Wendy and Peter Turn Thirty.
By Lynn Somerstein, PhD, RYT
The magical age thirty scares people. Women especially start hearing their biological clocks ticking louder and louder, the alarm goes off, and they get frantic about establishing family and career.
Men sometimes feel this urgency too, and men and women both need to put down roots about this time, or they may never, instead floating though life, head in the clouds, feet off the ground, then find out when it’s very late in the game that they are alone in space.
Wendy was 28 year old, at a turning point in her life. Would she ever get married and have children? What kind of life would she have, who would love her, and who would she love? Her career hadn’t progressed as well as she had imagined, not with the bankrupt economy. She did have a boyfriend though, but was he the right one?
Wendy thought about breaking up with Peter- a really nice guy but not quite ready to make a commitment. He loved her, he said, but he needed to stay free so he could “make the best choices for himself.” They had been dating for several years. Was it wise to ditch him? They had put in a lot of time together, and a lot of loving too. Would she ever find anyone else? Anyone better?
And what did he mean by “the best choices for himself?” She wanted him to make good choices, of course, but why wasn’t she included? Why didn’t he say “the best choices for us?”
Peter was smart, attractive, with many good qualities, but scared to be close. And he still wasn’t that clear about what he wanted to do when he grew up, either. He was like Peter Pan. Remember Peter Pan and Wendy? Peter Pan never grows up, but his friend Wendy does.
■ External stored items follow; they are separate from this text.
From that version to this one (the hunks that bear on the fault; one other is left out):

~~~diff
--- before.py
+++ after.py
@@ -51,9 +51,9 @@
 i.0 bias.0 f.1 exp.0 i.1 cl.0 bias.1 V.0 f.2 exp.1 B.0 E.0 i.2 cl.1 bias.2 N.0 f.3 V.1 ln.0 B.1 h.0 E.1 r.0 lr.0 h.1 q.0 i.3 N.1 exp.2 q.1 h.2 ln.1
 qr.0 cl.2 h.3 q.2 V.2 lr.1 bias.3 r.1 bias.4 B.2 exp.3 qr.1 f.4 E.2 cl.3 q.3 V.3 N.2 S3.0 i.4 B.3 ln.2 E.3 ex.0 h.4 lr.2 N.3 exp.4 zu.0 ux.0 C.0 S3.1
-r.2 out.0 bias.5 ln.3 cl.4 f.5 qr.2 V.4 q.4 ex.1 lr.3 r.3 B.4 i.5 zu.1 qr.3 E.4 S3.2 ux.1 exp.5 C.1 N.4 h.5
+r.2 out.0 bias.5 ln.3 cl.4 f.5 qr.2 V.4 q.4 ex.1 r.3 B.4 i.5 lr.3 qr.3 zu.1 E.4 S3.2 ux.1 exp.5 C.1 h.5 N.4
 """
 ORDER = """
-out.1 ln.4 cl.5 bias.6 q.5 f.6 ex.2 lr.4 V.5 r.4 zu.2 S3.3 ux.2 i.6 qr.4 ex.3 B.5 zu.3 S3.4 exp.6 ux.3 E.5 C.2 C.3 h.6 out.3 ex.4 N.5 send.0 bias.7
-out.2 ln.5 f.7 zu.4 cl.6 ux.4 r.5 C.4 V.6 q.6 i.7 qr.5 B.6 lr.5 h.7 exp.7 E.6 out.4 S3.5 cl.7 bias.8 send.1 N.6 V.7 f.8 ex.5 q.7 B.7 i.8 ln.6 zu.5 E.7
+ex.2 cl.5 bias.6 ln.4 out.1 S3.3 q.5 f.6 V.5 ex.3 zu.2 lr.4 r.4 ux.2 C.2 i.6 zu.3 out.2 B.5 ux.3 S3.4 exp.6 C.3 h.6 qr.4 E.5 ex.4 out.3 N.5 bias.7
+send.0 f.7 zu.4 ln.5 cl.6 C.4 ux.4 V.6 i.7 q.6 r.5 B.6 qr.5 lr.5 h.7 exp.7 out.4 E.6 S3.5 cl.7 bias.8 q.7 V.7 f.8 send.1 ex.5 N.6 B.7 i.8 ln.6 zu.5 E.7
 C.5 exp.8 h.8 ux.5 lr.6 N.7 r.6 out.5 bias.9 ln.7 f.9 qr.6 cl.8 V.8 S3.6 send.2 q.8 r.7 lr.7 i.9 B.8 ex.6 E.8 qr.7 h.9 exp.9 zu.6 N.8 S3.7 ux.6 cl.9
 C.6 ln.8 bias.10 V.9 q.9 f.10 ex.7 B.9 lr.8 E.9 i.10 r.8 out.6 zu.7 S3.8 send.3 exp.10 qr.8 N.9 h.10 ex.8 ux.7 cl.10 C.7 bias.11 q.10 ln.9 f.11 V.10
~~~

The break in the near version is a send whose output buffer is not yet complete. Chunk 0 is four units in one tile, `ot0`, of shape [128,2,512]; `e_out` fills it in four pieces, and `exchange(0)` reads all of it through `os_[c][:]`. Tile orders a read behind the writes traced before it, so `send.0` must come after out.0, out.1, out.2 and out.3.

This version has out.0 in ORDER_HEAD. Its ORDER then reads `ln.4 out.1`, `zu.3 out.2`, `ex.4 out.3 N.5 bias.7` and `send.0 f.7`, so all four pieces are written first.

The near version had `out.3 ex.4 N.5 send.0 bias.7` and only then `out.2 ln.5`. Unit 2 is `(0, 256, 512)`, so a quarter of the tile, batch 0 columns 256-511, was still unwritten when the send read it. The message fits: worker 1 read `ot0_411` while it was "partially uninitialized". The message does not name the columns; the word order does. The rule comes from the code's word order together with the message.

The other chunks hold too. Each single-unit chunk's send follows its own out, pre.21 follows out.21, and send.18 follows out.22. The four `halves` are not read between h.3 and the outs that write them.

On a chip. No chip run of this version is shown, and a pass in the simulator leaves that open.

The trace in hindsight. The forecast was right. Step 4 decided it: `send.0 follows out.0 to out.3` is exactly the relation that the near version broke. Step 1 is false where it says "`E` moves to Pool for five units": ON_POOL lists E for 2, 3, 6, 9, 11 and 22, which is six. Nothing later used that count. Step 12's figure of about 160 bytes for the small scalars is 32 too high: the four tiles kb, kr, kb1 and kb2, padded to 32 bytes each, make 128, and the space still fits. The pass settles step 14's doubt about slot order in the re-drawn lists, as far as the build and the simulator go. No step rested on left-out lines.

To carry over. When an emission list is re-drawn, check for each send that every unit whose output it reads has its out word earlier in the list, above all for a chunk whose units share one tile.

Peter and Wendy didn’t come to therapy for relationship counseling- they could have, but they decided to try a trial break-up instead. Statistically such trials end up permanent- no relationship. Wendy decided to work individually with a therapist, and discovered that it wasn’t only Peter who was scared to be close, she was too. She needs to “show up and grow up.” Maybe Peter will find other ways to speed growing up, or maybe he’ll start therapy.
Lots of people need help negotiating the space between twenty and thirty something- the choices that you make at this time in your life can have permanent, life altering consequences, and you should make them with all the heart, soul and brain power that you can muster. A therapist can’t make these choices for you, but can help you find the best ways to make them.
People can be so afraid of making mistakes, making the wrong choice, that they don’t make any choices at all- which is still a choice, but of an inferior variety. It’s just a passive going along with the flow. Polling your friends to see what they would do, waiting to see what happens, wanting the decisions to be out of your hands- it’s just too scary to make up your mind, but it’s your life, and only you can decide.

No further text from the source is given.